» **Provided records**
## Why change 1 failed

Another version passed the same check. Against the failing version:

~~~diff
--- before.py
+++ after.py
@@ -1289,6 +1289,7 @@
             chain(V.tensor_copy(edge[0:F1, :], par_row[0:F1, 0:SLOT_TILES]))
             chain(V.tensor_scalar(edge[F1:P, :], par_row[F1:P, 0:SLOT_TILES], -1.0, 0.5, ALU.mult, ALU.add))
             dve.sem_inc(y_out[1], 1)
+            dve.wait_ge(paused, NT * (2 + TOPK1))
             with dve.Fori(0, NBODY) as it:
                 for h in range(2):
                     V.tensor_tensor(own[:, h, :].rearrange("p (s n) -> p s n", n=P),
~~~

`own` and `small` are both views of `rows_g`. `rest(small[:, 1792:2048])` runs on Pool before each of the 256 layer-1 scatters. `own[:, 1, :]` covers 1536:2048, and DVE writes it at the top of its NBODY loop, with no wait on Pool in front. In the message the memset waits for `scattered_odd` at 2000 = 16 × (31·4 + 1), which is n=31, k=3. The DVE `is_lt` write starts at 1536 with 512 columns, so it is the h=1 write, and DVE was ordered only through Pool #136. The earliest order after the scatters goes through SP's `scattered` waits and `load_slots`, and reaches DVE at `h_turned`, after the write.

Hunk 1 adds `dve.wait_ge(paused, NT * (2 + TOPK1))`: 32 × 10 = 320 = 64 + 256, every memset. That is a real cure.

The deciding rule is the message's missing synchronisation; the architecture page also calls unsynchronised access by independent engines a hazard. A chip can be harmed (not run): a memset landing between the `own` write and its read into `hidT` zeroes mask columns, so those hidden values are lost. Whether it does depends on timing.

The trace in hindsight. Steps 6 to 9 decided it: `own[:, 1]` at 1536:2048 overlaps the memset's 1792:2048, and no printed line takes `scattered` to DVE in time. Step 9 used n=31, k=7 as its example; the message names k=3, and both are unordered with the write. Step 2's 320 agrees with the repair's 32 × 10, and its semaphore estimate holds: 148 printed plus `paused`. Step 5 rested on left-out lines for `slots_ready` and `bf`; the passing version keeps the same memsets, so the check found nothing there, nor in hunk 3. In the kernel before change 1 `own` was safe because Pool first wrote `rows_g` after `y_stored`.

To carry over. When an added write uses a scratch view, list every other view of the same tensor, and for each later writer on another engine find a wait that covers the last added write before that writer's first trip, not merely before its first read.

--

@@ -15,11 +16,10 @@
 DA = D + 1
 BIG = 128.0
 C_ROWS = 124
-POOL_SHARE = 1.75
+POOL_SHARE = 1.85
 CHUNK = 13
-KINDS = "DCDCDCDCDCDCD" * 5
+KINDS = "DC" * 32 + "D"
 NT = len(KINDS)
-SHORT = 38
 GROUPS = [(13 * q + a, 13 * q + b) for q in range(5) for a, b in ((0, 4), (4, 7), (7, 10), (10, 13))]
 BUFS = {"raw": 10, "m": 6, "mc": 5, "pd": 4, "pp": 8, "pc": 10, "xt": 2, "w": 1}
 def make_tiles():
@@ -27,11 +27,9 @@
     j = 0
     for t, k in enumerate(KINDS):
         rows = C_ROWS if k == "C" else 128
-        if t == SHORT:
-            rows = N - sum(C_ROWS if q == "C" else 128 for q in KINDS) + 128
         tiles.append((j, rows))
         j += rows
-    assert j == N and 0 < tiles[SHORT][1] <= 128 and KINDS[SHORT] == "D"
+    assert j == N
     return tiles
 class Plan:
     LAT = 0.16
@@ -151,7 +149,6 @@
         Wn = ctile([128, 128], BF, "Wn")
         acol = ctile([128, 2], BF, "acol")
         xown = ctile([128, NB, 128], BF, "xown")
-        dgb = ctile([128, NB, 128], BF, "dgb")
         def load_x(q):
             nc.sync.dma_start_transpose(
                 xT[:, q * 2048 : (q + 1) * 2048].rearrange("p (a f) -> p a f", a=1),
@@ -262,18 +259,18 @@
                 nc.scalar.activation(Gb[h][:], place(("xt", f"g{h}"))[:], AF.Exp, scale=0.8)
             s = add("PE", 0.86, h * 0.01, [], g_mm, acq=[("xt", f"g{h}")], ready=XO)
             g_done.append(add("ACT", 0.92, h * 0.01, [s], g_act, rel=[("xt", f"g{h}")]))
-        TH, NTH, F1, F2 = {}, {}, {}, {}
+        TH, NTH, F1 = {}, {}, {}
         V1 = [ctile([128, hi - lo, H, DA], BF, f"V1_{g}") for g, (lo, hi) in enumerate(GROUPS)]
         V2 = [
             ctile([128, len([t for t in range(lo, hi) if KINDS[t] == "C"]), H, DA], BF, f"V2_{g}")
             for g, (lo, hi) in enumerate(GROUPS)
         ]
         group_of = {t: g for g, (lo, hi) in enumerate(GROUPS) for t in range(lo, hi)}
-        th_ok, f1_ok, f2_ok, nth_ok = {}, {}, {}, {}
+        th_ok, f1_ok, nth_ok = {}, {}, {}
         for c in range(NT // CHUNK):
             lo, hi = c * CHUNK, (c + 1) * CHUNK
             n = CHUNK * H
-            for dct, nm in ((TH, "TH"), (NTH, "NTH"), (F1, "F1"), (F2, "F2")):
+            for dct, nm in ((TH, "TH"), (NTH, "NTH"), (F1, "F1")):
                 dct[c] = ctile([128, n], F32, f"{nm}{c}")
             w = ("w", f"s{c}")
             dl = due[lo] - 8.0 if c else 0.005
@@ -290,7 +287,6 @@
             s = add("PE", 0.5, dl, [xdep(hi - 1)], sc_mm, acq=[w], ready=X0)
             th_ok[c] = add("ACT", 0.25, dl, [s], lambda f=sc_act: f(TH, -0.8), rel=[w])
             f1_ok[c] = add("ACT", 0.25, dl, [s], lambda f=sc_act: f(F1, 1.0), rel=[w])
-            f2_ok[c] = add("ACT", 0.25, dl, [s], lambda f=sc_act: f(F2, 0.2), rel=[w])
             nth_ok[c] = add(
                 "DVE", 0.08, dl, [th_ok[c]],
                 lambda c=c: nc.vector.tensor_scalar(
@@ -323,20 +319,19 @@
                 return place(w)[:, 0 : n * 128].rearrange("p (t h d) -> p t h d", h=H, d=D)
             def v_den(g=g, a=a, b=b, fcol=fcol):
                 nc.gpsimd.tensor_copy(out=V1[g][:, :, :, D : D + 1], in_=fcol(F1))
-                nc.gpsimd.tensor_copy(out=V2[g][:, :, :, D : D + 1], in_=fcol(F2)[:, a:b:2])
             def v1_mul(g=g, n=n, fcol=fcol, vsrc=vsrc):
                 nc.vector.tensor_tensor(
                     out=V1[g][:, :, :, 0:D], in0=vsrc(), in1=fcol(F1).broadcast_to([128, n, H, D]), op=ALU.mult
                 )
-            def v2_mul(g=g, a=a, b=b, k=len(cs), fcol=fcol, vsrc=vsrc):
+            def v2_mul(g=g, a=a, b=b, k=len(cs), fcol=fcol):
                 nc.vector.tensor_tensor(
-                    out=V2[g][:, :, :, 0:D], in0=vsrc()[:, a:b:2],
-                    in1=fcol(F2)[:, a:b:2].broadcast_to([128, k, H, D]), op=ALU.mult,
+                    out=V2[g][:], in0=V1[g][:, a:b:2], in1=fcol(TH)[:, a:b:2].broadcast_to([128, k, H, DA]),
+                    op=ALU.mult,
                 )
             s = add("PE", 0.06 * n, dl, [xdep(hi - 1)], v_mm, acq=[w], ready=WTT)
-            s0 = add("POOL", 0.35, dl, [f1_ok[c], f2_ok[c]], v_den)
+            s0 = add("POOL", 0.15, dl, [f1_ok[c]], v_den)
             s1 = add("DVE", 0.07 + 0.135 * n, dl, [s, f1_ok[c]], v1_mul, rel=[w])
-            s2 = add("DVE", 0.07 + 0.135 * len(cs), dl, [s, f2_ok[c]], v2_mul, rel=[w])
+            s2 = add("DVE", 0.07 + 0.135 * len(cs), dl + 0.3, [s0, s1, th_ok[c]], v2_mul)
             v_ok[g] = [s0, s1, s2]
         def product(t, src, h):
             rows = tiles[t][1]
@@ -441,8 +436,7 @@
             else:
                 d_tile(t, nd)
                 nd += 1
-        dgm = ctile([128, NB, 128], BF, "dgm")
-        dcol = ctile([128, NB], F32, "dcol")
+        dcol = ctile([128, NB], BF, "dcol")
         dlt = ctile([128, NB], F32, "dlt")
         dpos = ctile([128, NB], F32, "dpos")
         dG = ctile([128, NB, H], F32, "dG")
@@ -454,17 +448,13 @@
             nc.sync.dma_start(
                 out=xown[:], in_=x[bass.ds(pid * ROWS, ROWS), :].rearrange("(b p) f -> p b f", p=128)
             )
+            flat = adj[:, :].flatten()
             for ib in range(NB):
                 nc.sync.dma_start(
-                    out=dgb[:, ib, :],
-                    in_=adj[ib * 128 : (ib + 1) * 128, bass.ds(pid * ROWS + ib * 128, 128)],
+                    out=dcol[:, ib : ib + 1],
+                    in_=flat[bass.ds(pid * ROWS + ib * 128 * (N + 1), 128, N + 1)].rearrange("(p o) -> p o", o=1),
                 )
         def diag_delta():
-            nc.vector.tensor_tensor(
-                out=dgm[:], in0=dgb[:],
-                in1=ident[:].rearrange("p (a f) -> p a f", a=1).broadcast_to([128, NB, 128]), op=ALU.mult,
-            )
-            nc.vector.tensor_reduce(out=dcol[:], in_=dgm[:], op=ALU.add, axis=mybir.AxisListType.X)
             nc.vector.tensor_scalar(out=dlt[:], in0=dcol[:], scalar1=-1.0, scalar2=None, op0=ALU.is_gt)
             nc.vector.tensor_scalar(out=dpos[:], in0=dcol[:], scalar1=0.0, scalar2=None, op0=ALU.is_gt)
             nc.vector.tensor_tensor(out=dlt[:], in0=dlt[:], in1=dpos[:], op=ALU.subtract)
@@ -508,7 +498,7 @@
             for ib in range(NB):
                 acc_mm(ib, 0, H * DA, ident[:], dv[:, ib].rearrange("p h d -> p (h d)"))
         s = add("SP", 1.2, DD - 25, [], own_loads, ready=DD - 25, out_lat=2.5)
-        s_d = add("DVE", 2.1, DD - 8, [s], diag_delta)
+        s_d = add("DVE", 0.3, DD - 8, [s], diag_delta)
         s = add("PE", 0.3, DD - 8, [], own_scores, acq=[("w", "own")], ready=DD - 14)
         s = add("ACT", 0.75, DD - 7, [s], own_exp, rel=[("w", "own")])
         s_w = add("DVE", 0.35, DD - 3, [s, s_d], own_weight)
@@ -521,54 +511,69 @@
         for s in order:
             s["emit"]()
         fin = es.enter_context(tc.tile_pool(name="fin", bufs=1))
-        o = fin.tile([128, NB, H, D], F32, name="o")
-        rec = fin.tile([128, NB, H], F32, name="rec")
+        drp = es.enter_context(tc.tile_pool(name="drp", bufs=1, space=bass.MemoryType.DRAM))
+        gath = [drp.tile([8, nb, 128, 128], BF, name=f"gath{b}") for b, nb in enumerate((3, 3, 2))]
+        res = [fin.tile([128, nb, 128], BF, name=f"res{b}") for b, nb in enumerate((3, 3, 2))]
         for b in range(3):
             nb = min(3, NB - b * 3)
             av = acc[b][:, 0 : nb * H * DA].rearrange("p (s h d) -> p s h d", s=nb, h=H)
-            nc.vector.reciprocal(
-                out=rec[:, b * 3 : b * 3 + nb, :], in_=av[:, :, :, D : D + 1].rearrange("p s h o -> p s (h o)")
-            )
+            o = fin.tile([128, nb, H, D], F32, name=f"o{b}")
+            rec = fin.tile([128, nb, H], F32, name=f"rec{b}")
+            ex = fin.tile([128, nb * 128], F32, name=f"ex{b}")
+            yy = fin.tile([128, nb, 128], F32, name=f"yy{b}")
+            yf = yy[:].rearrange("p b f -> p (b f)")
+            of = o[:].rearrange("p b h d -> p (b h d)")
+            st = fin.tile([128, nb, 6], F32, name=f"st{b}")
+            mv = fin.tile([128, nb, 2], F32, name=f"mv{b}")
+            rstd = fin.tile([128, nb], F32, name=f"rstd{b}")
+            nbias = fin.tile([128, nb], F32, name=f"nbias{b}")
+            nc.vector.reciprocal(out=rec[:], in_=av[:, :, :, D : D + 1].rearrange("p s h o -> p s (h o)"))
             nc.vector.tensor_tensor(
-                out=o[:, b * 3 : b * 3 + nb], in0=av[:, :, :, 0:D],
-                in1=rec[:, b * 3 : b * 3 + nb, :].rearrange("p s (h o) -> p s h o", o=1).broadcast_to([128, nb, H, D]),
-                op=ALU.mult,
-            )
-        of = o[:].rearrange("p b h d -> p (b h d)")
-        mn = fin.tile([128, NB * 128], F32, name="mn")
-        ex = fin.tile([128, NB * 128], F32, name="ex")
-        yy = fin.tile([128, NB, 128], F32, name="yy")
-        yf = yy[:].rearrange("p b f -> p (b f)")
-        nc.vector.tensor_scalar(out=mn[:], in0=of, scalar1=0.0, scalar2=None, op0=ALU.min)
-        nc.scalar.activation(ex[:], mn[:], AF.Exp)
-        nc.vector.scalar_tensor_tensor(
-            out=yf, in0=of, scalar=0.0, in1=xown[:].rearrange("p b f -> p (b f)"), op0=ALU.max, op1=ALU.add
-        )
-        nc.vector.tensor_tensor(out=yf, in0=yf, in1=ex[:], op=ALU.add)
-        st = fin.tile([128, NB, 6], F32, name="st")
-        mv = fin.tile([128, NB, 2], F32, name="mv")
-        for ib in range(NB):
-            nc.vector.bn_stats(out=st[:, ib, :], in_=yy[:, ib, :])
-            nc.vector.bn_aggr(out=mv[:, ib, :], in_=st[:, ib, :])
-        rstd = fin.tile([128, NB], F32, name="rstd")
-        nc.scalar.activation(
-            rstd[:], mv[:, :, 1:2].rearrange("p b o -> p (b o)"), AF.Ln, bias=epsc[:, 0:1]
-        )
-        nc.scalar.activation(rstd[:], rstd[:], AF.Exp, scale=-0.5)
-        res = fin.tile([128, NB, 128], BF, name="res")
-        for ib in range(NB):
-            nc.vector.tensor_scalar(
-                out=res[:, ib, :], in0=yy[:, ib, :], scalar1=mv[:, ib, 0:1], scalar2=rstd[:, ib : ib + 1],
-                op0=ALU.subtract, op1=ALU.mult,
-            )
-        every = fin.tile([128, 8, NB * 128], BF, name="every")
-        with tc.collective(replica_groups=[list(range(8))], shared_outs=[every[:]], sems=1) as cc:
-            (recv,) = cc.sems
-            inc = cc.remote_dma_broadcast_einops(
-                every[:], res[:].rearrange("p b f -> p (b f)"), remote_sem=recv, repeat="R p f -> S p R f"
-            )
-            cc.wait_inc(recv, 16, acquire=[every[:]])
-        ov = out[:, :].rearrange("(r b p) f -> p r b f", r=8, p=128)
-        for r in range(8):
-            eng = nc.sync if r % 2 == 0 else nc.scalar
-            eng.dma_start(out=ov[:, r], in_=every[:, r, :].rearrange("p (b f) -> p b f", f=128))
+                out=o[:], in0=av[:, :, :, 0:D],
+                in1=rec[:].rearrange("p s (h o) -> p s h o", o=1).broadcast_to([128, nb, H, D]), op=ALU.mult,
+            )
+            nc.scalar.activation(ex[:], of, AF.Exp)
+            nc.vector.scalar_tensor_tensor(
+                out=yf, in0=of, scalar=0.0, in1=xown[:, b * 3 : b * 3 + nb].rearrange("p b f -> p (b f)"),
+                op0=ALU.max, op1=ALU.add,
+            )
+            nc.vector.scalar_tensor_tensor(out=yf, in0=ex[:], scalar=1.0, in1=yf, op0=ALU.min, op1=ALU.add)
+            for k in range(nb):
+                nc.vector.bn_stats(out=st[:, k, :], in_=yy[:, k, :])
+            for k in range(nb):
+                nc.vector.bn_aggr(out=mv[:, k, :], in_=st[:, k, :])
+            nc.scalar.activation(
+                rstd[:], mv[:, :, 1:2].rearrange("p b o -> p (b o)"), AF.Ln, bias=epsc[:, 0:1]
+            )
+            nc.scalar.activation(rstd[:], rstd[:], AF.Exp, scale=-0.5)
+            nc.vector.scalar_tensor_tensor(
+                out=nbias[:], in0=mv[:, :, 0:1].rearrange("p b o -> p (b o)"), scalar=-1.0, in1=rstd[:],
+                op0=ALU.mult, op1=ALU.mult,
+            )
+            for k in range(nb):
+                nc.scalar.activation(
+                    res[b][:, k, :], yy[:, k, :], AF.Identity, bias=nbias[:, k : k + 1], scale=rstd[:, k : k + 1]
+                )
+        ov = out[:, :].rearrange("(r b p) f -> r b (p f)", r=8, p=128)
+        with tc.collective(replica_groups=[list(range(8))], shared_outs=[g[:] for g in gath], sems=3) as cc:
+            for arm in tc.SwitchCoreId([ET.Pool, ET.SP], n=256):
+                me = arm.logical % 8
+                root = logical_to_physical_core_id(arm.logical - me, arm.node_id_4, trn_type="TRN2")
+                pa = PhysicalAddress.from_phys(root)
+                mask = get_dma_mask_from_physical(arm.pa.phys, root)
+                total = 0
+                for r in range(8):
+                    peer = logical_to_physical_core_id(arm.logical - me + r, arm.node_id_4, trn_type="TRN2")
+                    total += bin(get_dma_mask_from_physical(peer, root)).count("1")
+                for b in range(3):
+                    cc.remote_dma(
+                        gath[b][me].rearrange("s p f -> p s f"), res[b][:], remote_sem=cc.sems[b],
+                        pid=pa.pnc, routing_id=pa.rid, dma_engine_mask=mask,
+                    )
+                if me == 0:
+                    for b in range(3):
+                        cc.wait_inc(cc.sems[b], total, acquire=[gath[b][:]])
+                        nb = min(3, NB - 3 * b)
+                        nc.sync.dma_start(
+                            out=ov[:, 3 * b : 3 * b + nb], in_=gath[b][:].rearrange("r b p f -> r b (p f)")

---

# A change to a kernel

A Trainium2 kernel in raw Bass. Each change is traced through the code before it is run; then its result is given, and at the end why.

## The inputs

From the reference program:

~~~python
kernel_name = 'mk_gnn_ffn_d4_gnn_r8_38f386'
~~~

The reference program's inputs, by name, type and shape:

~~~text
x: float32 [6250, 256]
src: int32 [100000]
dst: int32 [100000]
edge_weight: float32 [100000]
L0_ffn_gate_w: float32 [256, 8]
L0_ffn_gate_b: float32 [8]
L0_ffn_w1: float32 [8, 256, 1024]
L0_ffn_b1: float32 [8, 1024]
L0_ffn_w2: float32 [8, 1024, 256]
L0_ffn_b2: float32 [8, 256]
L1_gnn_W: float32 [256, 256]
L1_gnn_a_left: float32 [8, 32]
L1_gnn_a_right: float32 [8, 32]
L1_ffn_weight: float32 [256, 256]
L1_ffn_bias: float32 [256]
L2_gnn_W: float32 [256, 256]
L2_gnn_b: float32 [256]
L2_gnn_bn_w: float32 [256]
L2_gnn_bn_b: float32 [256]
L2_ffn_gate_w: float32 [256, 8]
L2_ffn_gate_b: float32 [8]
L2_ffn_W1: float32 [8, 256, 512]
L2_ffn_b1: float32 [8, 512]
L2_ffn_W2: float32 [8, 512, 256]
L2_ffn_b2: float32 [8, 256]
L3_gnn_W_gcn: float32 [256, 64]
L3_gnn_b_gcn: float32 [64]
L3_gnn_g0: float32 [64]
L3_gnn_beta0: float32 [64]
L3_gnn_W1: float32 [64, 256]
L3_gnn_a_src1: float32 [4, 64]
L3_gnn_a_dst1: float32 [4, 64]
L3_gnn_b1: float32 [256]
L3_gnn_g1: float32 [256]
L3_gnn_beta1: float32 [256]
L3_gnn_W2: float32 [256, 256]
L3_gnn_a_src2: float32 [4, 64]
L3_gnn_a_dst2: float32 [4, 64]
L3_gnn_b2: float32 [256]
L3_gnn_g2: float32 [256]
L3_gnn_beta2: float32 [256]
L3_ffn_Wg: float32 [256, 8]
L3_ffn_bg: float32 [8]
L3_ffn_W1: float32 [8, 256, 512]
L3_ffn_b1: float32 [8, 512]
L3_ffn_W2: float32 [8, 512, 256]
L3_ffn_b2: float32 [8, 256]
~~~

» **What the task asks**
Please transcribe exactly the lines above from the line that has "L0_ffn_gate_w: float32 [256, 8]" up to and including the line that has "L2_gnn_b: float32 [256]"; no other line belongs in the answer.

» **Result of this task**
L0_ffn_gate_w: float32 [256, 8]
L0_ffn_gate_b: float32 [8]
L0_ffn_w1: float32 [8, 256, 1024]
L0_ffn_b1: float32 [8, 1024]
L0_ffn_w2: float32 [8, 1024, 256]
L0_ffn_b2: float32 [8, 256]
L1_gnn_W: float32 [256, 256]
L1_gnn_a_left: float32 [8, 32]
L1_gnn_a_right: float32 [8, 32]
L1_ffn_weight: float32 [256, 256]
L1_ffn_bias: float32 [256]
L2_gnn_W: float32 [256, 256]
L2_gnn_b: float32 [256]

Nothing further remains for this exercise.